Work order: From the records below, copy every line that contains the word "taken".

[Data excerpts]
☆ ☆ ☆
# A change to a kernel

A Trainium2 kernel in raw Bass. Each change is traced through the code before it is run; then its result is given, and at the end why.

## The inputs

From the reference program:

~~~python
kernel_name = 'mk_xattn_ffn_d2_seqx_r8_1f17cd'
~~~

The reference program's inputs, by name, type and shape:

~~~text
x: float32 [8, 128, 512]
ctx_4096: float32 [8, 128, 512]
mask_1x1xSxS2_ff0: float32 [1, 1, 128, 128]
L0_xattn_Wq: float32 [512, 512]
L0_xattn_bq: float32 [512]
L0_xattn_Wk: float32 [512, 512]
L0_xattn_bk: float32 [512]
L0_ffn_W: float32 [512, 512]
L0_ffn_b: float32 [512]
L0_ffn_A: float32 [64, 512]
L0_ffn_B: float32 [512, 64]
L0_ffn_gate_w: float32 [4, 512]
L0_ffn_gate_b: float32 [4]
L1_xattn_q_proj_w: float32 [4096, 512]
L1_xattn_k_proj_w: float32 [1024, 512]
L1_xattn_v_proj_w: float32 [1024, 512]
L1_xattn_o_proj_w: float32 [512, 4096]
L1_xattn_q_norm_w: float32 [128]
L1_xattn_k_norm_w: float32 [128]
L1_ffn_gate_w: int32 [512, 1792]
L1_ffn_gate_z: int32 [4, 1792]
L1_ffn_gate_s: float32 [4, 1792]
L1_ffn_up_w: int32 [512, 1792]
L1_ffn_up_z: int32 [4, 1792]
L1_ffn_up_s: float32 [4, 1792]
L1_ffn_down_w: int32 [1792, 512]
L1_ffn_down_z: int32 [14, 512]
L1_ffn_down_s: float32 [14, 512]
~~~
☆ ☆ ☆
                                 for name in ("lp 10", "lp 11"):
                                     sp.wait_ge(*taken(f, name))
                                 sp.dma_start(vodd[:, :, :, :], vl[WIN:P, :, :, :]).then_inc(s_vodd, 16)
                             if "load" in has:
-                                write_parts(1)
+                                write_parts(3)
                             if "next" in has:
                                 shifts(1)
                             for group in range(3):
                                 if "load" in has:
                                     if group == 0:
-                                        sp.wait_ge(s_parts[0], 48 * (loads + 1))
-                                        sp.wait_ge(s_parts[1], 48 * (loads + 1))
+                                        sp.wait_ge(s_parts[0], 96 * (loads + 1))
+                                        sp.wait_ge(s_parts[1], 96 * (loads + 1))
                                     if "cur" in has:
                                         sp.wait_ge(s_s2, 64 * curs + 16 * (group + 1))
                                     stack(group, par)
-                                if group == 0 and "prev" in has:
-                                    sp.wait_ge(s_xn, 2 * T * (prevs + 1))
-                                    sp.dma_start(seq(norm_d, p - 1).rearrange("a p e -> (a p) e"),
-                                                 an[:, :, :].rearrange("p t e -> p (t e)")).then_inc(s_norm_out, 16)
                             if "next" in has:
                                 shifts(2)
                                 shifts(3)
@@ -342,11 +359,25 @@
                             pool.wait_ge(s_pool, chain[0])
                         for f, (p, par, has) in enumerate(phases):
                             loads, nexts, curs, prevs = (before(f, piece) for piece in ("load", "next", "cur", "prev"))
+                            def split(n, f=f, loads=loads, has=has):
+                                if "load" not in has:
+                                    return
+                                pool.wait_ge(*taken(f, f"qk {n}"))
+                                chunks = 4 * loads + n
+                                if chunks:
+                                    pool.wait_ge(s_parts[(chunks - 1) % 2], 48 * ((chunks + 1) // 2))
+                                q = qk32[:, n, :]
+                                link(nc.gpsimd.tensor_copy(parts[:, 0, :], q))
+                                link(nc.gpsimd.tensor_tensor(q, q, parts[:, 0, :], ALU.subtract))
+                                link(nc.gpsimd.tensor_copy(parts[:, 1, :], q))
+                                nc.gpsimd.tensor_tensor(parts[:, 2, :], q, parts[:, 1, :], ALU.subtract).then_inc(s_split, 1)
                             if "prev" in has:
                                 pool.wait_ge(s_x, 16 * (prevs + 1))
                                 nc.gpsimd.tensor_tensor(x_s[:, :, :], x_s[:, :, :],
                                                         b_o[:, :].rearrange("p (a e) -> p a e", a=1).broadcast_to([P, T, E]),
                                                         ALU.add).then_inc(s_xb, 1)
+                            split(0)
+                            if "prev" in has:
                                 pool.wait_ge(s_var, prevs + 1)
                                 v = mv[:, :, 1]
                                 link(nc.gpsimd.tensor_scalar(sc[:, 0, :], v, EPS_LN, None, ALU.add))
☆ ☆ ☆
Finished exercise:
                                     sp.wait_ge(*taken(f, name))
+                                pool.wait_ge(*taken(f, f"qk {n}"))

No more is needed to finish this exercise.